Task description -> For the records that follow, please set down exactly the lines between the one holding "- The last c" and the one holding "not settle it.", inclusive, and only those.

Data provided ->
· · · · · · ·

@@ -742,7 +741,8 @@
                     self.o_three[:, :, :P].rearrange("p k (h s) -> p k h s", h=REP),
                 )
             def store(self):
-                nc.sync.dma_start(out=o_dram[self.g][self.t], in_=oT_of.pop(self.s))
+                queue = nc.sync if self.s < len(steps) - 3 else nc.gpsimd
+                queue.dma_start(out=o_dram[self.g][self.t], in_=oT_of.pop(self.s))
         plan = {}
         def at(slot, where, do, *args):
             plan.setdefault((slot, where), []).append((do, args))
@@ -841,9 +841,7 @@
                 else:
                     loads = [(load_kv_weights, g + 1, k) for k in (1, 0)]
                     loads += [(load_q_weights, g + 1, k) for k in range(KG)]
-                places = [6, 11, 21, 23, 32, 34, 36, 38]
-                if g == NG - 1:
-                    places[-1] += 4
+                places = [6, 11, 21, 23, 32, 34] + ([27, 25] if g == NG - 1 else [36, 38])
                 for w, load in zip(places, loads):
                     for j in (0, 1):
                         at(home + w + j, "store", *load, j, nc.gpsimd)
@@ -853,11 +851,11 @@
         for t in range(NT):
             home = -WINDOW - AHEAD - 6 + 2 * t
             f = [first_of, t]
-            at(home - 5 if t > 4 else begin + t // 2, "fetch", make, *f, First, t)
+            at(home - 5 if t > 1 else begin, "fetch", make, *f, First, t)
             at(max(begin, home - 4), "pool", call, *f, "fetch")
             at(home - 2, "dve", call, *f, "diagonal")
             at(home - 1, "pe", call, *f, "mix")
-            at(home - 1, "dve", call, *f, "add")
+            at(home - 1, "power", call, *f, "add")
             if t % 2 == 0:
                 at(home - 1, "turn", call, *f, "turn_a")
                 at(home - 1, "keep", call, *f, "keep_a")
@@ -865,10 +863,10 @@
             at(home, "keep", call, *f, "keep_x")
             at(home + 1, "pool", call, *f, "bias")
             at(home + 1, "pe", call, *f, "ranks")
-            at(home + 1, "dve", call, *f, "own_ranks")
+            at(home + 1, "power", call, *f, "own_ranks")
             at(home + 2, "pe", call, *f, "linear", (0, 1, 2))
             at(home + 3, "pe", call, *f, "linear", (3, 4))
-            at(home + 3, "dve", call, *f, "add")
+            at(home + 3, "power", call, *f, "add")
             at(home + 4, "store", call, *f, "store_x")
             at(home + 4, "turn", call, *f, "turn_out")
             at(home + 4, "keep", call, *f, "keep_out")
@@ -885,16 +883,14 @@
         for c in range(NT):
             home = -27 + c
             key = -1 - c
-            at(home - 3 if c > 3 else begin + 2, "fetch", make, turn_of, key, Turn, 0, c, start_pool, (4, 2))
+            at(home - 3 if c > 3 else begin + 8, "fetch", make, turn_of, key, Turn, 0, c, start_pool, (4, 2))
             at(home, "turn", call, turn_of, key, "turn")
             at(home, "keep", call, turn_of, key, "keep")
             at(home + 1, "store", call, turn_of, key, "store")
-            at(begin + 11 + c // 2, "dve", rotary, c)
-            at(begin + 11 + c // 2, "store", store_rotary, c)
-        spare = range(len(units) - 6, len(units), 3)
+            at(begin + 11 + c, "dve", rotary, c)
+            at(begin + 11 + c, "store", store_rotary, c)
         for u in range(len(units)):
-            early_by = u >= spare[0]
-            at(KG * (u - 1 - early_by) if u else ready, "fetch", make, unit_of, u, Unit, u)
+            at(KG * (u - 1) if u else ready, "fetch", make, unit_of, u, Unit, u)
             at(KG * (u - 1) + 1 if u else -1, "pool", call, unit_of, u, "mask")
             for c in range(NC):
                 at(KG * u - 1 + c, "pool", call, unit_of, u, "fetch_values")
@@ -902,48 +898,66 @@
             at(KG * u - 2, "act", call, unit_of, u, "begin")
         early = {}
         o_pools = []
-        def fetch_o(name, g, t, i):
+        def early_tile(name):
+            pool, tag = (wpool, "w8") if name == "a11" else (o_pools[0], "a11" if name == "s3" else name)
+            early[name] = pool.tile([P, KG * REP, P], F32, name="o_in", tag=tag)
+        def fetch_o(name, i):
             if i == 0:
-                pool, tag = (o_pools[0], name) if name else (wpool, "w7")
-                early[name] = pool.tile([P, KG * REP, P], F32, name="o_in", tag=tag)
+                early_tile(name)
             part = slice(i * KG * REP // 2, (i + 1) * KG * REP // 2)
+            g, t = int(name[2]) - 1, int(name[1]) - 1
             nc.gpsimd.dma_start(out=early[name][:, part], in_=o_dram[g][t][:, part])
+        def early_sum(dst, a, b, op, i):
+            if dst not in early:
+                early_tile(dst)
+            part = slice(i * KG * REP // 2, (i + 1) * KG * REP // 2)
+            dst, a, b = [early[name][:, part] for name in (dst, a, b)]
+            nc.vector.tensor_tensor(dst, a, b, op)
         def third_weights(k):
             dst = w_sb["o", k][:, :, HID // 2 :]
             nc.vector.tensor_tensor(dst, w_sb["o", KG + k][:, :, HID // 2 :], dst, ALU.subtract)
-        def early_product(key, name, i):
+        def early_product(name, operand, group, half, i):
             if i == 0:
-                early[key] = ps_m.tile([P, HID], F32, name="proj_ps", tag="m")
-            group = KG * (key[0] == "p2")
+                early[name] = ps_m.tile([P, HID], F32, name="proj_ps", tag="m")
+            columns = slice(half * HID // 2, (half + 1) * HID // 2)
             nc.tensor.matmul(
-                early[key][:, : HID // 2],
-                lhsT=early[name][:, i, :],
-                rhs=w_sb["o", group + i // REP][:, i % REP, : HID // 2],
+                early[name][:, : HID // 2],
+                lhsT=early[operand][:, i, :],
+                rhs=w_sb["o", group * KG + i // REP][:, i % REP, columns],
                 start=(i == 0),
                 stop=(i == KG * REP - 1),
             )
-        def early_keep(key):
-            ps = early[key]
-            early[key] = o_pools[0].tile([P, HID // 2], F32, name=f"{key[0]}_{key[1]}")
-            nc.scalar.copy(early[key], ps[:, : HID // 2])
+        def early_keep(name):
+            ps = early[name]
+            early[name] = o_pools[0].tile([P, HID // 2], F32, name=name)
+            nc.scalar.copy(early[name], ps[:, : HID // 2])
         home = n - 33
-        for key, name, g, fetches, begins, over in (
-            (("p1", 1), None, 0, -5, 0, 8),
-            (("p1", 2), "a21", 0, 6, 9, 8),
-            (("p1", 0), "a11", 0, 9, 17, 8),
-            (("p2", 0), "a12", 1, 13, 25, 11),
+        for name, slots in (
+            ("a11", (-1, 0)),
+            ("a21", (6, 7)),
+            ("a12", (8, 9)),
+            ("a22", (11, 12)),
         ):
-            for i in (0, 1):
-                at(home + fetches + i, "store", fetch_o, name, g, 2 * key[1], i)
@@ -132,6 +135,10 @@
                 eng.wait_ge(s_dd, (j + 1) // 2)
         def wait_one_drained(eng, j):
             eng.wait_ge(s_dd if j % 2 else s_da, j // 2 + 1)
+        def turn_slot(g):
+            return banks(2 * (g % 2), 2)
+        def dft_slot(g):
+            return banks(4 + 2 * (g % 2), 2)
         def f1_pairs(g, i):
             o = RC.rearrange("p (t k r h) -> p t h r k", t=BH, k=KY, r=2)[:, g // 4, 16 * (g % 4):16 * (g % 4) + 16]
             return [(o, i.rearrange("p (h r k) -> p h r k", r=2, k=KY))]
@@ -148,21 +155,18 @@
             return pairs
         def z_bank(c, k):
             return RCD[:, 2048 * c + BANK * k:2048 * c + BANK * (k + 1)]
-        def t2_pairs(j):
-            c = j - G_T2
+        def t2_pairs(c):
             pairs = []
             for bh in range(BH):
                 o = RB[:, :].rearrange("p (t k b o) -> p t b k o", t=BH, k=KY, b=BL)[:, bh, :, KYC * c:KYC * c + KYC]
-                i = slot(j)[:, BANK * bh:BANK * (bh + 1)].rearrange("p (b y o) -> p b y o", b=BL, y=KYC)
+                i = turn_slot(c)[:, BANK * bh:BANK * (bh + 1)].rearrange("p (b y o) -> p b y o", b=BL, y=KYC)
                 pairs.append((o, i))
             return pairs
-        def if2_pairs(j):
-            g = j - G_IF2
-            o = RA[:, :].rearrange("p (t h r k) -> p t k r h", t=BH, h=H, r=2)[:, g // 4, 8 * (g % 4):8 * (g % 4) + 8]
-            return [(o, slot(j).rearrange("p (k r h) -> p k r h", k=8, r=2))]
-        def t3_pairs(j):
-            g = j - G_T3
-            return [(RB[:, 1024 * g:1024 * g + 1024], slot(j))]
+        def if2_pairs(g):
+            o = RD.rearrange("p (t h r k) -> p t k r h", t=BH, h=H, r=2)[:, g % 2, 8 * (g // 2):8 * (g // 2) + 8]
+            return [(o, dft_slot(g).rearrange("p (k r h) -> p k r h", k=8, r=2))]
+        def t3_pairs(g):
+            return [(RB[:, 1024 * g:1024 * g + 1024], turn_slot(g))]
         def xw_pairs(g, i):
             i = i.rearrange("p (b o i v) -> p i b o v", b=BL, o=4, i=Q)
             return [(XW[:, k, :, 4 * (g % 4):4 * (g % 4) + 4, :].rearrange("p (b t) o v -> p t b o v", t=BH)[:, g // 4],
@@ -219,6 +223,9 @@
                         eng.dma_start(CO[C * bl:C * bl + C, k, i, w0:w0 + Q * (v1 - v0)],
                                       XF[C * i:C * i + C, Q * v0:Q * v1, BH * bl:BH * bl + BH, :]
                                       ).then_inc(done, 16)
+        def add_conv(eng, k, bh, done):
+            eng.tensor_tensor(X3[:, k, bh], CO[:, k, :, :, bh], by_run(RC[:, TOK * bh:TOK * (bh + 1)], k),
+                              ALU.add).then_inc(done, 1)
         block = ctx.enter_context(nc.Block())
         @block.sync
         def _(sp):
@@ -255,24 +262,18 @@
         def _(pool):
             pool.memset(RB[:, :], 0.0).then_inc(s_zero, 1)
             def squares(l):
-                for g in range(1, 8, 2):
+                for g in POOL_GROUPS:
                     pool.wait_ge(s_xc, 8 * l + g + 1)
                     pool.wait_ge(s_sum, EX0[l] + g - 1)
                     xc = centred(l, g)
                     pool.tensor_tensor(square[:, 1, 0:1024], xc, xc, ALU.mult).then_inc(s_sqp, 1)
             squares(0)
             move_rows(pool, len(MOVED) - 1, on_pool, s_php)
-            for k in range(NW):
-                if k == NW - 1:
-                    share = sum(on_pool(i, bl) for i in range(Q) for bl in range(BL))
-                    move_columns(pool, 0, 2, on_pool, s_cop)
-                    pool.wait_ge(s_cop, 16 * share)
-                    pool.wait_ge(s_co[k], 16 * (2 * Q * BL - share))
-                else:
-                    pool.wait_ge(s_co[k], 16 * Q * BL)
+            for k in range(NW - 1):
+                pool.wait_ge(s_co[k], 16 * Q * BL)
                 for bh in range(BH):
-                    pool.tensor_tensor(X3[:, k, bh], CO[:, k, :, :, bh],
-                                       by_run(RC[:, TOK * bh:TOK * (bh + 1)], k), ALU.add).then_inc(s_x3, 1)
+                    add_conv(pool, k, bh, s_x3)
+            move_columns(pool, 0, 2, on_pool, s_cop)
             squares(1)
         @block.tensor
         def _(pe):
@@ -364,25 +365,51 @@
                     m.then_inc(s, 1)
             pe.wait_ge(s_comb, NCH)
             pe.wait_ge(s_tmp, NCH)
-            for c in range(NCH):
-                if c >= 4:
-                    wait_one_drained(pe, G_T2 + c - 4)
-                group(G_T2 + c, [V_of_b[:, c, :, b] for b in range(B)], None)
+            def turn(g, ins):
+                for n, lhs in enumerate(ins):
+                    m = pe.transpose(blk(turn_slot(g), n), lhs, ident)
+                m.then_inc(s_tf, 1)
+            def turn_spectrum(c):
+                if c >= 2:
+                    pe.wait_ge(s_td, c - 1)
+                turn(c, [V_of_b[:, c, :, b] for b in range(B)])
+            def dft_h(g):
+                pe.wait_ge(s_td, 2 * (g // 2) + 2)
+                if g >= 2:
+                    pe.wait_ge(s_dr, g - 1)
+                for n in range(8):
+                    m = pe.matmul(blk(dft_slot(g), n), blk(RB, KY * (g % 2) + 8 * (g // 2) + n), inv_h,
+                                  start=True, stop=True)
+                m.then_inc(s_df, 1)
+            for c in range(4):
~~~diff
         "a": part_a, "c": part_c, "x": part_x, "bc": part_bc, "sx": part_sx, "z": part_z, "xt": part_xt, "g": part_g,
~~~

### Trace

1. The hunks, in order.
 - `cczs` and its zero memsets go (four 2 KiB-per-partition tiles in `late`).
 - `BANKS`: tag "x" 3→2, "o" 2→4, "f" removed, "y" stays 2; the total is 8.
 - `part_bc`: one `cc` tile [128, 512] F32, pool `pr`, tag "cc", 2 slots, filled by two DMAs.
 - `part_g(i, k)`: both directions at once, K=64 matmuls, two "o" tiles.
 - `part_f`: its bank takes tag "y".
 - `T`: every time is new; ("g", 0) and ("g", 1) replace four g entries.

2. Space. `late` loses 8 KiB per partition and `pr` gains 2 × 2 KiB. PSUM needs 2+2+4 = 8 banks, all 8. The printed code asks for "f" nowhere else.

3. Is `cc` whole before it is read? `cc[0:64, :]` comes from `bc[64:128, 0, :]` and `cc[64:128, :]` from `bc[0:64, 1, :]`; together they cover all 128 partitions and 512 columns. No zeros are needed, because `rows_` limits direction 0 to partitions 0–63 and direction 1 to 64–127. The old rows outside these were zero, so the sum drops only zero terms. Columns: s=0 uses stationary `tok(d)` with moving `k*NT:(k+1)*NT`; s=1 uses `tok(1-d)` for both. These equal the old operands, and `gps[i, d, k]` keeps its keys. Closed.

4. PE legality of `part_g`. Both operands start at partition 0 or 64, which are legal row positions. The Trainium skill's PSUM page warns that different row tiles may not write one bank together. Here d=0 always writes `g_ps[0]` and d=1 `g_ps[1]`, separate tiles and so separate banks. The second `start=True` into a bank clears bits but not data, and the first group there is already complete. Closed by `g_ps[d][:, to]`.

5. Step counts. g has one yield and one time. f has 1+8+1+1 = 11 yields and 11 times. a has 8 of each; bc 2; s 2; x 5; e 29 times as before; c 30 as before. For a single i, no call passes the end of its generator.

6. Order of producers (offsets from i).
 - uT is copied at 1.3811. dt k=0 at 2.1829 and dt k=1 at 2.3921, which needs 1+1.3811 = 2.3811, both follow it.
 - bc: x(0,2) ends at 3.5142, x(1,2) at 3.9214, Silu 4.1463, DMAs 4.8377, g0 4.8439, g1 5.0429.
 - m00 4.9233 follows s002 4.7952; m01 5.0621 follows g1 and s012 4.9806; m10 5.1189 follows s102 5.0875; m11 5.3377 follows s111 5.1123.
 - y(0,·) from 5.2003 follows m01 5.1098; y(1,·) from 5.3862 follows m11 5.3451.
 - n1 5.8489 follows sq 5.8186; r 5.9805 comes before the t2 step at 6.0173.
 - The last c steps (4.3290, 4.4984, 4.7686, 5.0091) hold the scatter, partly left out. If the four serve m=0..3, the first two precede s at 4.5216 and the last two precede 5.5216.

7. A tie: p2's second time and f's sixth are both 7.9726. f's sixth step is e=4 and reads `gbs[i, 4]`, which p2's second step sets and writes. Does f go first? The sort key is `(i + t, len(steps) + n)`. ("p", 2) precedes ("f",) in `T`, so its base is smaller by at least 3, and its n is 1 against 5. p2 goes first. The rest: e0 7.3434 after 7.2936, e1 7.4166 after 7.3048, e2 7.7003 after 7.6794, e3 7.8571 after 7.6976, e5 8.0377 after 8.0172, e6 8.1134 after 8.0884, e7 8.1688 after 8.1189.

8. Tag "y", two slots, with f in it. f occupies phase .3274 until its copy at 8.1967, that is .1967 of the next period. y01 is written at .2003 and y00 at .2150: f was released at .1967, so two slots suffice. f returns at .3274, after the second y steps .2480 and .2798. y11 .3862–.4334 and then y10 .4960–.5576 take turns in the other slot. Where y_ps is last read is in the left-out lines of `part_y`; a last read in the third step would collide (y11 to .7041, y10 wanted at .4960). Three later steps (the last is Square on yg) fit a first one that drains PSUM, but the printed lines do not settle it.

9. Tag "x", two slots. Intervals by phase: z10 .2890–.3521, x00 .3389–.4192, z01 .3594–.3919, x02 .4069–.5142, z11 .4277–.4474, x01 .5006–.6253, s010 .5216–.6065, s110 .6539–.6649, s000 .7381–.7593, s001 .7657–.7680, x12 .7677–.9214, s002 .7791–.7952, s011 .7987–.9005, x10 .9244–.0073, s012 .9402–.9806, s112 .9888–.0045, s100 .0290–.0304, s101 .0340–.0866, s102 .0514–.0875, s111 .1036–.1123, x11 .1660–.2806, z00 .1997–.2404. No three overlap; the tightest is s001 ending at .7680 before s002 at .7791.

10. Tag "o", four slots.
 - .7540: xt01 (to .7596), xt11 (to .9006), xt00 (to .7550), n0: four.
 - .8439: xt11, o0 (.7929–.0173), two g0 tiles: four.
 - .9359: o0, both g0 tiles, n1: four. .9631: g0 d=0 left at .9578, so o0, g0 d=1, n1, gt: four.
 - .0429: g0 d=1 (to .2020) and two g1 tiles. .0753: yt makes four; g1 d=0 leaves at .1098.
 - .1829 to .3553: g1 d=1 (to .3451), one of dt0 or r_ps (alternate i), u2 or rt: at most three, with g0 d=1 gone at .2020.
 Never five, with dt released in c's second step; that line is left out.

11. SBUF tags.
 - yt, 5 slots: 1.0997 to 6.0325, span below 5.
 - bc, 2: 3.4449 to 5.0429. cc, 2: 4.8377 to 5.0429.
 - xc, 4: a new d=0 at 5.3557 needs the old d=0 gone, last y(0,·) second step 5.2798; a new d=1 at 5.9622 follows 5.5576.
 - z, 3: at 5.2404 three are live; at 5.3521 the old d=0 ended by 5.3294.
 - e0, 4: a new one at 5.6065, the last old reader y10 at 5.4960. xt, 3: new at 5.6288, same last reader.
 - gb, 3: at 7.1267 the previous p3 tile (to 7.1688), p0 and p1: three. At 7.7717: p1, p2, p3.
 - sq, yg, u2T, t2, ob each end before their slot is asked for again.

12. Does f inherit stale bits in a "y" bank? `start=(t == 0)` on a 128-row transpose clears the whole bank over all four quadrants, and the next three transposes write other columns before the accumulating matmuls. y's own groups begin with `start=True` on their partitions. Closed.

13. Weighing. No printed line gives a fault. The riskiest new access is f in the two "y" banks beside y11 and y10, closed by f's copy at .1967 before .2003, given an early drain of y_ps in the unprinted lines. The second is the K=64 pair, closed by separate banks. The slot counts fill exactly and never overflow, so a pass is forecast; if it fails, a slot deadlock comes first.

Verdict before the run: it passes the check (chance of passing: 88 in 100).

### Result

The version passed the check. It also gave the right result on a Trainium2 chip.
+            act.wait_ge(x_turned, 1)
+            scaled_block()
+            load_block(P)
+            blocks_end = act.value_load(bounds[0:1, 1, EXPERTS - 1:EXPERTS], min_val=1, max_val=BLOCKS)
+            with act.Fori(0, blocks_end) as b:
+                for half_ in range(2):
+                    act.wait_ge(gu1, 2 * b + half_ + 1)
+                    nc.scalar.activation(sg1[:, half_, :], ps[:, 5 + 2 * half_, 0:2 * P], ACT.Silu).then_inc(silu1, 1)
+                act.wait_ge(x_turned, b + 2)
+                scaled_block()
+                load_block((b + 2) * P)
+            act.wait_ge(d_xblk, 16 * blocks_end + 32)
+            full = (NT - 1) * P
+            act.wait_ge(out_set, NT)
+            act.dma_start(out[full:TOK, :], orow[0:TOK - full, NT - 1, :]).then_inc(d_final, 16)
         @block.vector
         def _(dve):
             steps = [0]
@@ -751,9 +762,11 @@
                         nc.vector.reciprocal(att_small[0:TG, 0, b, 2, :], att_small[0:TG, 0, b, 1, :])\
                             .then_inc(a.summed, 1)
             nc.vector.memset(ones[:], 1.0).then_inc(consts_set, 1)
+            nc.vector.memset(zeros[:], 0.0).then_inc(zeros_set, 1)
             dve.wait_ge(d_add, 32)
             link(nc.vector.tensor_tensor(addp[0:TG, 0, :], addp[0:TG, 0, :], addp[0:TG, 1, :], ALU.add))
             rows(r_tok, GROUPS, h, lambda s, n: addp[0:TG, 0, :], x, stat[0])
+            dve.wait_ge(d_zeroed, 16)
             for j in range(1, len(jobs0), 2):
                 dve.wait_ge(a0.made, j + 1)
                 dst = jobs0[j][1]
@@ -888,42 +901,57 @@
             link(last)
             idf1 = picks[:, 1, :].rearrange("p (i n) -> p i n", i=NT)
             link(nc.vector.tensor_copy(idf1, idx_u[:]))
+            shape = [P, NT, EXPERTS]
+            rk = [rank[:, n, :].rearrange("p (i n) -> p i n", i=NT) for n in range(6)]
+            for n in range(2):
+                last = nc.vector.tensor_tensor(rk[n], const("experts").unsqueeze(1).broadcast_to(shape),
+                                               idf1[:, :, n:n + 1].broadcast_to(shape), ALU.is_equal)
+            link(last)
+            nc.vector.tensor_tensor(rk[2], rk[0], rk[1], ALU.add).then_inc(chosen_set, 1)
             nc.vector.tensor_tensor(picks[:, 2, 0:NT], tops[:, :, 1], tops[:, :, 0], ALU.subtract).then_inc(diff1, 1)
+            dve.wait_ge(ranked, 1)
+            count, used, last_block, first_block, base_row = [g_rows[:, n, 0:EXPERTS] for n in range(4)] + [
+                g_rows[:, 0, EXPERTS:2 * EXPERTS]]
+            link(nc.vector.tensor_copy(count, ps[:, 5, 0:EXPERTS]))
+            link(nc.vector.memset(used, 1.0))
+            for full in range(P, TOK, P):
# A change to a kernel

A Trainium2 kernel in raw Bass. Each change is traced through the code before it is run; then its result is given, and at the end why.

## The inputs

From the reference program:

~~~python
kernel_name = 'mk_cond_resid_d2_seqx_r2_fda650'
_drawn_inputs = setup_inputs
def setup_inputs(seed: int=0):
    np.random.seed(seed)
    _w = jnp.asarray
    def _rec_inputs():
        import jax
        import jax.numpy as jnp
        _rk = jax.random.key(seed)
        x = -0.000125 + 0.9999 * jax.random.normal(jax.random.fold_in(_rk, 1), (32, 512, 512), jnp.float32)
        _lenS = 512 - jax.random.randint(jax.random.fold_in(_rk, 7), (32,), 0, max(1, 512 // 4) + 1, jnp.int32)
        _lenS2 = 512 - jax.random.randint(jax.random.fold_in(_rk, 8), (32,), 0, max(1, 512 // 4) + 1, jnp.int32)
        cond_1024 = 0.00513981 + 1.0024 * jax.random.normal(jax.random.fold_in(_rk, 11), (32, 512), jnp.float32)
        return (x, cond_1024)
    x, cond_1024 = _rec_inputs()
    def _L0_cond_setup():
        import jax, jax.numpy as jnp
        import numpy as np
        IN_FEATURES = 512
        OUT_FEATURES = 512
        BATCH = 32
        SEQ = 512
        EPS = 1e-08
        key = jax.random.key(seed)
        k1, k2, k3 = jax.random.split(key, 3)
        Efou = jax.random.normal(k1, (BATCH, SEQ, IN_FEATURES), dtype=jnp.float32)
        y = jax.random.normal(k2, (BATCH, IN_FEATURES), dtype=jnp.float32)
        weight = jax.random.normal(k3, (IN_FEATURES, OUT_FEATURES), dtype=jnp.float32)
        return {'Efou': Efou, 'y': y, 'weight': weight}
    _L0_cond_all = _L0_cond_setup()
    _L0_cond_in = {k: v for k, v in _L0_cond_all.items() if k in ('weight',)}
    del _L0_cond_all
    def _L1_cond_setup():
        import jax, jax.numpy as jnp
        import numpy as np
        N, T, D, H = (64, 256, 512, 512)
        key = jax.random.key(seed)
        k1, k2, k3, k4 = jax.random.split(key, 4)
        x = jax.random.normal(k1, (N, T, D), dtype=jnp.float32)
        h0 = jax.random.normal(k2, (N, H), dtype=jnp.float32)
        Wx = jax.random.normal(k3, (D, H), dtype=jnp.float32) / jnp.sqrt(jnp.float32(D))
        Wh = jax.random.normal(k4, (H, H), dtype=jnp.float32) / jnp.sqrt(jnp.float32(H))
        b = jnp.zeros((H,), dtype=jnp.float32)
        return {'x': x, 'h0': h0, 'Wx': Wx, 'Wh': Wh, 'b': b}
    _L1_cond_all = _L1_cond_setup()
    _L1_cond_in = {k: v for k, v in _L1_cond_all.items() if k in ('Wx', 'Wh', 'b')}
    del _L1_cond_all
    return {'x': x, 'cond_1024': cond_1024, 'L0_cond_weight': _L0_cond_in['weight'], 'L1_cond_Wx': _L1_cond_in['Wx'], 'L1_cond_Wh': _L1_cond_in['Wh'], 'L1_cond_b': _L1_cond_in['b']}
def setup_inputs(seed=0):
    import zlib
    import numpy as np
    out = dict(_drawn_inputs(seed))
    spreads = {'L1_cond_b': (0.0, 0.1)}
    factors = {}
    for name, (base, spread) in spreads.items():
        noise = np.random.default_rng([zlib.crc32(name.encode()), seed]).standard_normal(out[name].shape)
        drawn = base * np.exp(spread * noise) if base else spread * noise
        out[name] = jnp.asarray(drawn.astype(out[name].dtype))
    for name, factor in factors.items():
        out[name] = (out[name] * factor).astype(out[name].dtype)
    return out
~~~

· · · · · · ·

Solution to this problem ->
 - The last c steps (4.3290, 4.4984, 4.7686, 5.0091) hold the scatter, partly left out. If the four serve m=0..3, the first two precede s at 4.5216 and the last two precede 5.5216.

7. A tie: p2's second time and f's sixth are both 7.9726. f's sixth step is e=4 and reads `gbs[i, 4]`, which p2's second step sets and writes. Does f go first? The sort key is `(i + t, len(steps) + n)`. ("p", 2) precedes ("f",) in `T`, so its base is smaller by at least 3, and its n is 1 against 5. p2 goes first. The rest: e0 7.3434 after 7.2936, e1 7.4166 after 7.3048, e2 7.7003 after 7.6794, e3 7.8571 after 7.6976, e5 8.0377 after 8.0172, e6 8.1134 after 8.0884, e7 8.1688 after 8.1189.

8. Tag "y", two slots, with f in it. f occupies phase .3274 until its copy at 8.1967, that is .1967 of the next period. y01 is written at .2003 and y00 at .2150: f was released at .1967, so two slots suffice. f returns at .3274, after the second y steps .2480 and .2798. y11 .3862–.4334 and then y10 .4960–.5576 take turns in the other slot. Where y_ps is last read is in the left-out lines of `part_y`; a last read in the third step would collide (y11 to .7041, y10 wanted at .4960). Three later steps (the last is Square on yg) fit a first one that drains PSUM, but the printed lines do not settle it.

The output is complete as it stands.